Torsten on 25 Nov 2022
Edited: Torsten on 25 Nov 2022
blkdiag(ddf(x), zeros(n))
is 2x2,
A'
is 1x1.
Thus it's not possible to concatenate the two horizontally in the command
H = [blkdiag(ddf(x), zeros(n)) A' ; A zeros(m)];
I don't know what the intention of the author of the code was - so I can't help you on how to modify this line.
It will be best to contact the author directly.
Tilemachos Marmaras on 25 Nov 2022
Thank you!

Image Analyst on 25 Nov 2022
This happens when you're trying to stitch together, side-by-side, arrays that don't have the same number of rows. For example you can stitch together a 3x2 array with a 3x7 array because they both have 3 rows, but you can't stitch an array with 100 rows next to an array with only 3 rows.
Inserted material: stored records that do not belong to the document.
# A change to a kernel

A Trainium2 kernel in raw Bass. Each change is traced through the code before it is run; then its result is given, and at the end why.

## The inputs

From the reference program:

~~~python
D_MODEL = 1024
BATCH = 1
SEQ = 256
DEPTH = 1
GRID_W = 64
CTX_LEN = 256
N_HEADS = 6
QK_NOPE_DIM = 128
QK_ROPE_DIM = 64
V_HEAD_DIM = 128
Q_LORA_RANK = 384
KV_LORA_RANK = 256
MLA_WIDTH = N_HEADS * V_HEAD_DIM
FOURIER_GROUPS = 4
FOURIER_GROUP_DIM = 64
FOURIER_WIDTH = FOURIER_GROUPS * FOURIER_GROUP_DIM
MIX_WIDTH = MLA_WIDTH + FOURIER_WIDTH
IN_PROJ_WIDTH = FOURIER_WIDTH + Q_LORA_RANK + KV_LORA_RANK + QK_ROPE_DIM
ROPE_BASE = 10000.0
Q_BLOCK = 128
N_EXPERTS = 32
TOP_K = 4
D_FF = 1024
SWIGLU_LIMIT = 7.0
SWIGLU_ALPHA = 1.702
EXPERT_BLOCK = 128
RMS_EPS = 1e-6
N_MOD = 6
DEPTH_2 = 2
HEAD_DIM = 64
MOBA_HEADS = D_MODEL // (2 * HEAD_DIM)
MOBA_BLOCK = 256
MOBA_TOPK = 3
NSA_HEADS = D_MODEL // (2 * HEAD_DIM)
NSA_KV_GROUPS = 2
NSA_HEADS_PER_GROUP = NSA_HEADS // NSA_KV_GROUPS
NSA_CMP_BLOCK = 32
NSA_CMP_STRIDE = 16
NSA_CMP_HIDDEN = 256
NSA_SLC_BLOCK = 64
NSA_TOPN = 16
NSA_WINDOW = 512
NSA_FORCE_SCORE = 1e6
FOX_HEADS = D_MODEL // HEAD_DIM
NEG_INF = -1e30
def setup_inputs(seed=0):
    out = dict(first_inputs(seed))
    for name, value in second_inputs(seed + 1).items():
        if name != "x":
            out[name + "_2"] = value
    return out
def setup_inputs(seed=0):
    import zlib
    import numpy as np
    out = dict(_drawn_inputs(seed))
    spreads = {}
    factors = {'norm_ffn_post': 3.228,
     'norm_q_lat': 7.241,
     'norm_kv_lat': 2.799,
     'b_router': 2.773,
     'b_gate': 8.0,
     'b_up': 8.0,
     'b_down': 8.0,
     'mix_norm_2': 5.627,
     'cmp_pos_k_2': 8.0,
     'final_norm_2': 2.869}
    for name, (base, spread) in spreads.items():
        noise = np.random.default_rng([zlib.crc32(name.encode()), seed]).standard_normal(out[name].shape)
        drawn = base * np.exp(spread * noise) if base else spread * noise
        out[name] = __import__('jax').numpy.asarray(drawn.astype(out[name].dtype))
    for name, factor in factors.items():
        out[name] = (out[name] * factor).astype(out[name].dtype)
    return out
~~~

You'd have different number of rows in each column and that's not allowed because arrays must be fully rectangular with no "ragged" edges. All elements must be filled with something.
% This will work
m1 = rand(3,2);
m2 = rand(3,7);
m = [m1, m2]
m = 3×9
0.3880 0.2764 0.6785 0.2982 0.6680 0.6617 0.0910 0.0217 0.6808 0.3682 0.4101 0.2743 0.2297 0.1835 0.3036 0.7122 0.3195 0.5432 0.2983 0.6628 0.6712 0.0703 0.2836 0.4501 0.0758 0.1870 0.6469
% This won't work.
m1 = rand(3,7);
m2 = rand(100,7);
m = [m1, m2]
Error using horzcat
Dimensions of arrays being concatenated are not consistent.